2. Dulu Banten agamanya Hindu-Buddha, apa yang menjadi faktor sehingga di
banten terkenal dengan muslimnya? Faktor apa yang paling berpengaruh?
Yang menjadi faktor sehingga di banten terkenal dengan muslimnya
adalah berdirinya Kerajaan Islam atau kesultanan Banten. Sekitar permulaan abad
ke 16, di daerah pesisir banten sudah ada sekelompok masyarakat yang menganut
islam yang dikenal sebagai wali berasal dari Cirebon yakni Sunan Gunug Jati dan
kemudian dilanjutkan oleh putranya Maulana Hasanudin untuk menyebarkan
secara perlahan-lahan. Banten adalah salah satu pusat perkembangan Islam,
karena Banten mempunyai peranan penting dalam tumbuh dan berkembangnya
Islam, khususnya di daerah Jakarta dan Jawa Barat dikarenakan letak geografisnya
yang sangat strategis sebagai kota pelabuhan.

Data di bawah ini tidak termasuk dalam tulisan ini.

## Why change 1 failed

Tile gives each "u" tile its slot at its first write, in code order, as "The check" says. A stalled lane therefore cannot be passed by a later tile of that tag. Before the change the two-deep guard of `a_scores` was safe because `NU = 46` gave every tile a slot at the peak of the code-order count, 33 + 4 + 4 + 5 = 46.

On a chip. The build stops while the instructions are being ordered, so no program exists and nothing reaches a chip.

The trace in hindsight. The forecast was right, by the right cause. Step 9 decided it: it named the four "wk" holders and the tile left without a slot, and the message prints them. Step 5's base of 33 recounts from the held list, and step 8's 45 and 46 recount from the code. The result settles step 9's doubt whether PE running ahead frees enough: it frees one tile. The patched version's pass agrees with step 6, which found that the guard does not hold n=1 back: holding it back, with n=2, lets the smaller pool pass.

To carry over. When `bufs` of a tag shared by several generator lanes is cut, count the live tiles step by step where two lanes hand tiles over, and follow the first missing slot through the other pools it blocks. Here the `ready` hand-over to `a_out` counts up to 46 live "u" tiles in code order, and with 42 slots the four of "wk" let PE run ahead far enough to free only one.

3. Mengapa Suropati membantu Belanda namun mengkhianatinya kemudian?
Strategi apa yang Suropati pakai?
Untung Suropati adalah putera Bali yang menjadi prajurit kompeni di
Batavia. Ketika Untung Suropati mendapat tugas untuk memadamkan perlawanan
rakyat Banten, ia berhasil menangkap Pangeran Purbaya. Meskipun Untung
Suropati telah menangkap Pangeran Purbaya, ia tidak tega untuk membunuh
Purbaya sehingga dituduh sebagai pengecut oleh sesama opsir Belanda.

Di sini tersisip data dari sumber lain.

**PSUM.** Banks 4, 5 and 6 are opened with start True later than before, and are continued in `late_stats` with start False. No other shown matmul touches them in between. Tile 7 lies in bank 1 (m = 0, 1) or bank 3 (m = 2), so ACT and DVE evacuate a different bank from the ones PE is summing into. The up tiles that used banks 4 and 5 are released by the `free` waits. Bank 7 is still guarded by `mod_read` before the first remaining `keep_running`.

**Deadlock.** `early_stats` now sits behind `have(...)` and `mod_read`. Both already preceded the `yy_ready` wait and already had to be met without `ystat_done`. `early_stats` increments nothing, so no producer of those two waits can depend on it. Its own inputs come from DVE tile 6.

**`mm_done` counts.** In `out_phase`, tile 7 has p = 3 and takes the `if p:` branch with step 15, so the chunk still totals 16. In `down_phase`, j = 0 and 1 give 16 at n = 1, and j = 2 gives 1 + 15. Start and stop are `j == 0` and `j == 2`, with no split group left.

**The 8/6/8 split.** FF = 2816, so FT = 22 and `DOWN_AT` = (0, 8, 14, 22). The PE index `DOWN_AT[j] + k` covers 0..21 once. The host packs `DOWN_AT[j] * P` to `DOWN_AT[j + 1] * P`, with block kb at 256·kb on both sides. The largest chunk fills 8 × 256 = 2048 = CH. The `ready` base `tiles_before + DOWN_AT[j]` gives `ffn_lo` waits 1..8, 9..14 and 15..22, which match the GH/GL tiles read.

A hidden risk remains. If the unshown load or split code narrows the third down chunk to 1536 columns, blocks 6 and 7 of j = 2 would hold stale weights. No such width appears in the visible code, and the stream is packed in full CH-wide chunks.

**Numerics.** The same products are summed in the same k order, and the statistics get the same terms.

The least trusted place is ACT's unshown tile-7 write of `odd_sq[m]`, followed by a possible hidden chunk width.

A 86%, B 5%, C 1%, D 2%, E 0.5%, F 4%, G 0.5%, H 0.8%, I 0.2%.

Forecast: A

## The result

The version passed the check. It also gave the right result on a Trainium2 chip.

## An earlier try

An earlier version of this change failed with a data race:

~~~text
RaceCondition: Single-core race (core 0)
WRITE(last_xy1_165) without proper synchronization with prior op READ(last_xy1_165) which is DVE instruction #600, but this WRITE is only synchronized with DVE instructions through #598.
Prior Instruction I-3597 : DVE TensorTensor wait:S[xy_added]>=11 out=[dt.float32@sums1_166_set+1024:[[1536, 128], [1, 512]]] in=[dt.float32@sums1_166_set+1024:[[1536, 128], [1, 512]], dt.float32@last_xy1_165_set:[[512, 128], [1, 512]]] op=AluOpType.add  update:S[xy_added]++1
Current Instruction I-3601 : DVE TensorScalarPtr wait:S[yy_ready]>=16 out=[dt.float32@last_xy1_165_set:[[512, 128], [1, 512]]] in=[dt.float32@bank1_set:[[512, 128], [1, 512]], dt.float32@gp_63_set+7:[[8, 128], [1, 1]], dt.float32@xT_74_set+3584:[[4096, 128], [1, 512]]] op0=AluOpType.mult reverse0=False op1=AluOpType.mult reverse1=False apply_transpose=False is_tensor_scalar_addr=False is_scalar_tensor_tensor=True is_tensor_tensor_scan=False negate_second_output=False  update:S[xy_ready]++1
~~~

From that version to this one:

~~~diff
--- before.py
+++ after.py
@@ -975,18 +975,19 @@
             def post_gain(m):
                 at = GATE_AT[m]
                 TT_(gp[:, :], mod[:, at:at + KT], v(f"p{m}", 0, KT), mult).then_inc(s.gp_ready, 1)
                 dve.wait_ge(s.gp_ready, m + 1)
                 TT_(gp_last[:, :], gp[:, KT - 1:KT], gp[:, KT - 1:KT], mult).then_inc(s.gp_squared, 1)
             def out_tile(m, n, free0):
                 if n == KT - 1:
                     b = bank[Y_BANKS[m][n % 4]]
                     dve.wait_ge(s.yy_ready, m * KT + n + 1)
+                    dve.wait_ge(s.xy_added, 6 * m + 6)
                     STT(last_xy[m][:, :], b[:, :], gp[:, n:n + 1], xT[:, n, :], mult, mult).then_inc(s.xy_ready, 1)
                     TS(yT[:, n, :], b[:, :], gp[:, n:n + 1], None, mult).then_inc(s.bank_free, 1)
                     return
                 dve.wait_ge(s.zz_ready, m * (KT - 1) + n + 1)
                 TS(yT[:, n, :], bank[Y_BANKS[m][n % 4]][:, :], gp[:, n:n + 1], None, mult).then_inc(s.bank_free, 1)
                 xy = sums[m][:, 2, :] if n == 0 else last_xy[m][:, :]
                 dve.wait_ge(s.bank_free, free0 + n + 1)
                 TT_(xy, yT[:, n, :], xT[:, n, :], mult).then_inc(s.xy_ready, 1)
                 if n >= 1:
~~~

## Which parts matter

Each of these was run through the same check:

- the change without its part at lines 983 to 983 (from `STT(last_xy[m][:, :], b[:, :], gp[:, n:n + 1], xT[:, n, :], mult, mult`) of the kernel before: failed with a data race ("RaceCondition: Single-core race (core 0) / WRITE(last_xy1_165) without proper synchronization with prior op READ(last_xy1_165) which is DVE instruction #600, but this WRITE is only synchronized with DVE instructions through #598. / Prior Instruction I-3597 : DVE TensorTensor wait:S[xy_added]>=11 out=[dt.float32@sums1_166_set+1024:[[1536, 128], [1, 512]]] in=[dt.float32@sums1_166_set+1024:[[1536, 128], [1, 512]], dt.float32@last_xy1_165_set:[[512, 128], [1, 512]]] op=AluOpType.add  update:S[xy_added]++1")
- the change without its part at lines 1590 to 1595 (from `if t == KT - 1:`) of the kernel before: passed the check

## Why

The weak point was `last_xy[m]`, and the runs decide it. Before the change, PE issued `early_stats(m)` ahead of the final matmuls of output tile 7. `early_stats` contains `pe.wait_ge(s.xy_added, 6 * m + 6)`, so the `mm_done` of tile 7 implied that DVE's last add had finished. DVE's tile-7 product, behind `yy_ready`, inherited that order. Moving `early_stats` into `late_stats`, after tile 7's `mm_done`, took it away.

Selanjutnya, antara tahun 1686 sampai 1706, Untung Suropati dan kawan-
kawannya menyingkir ke Mataram dan bekerja sama dengan Sunan Mas atau
Amangkurat III untuk melakukan perlawanan terhadap kompeni Belanda (VOC)
dan membangun pertahanan yang berpusat di Pasuruan (Jawa Timur) dan
dinobatkan menjadi Adipati dengan gelar Aria Wiranegara.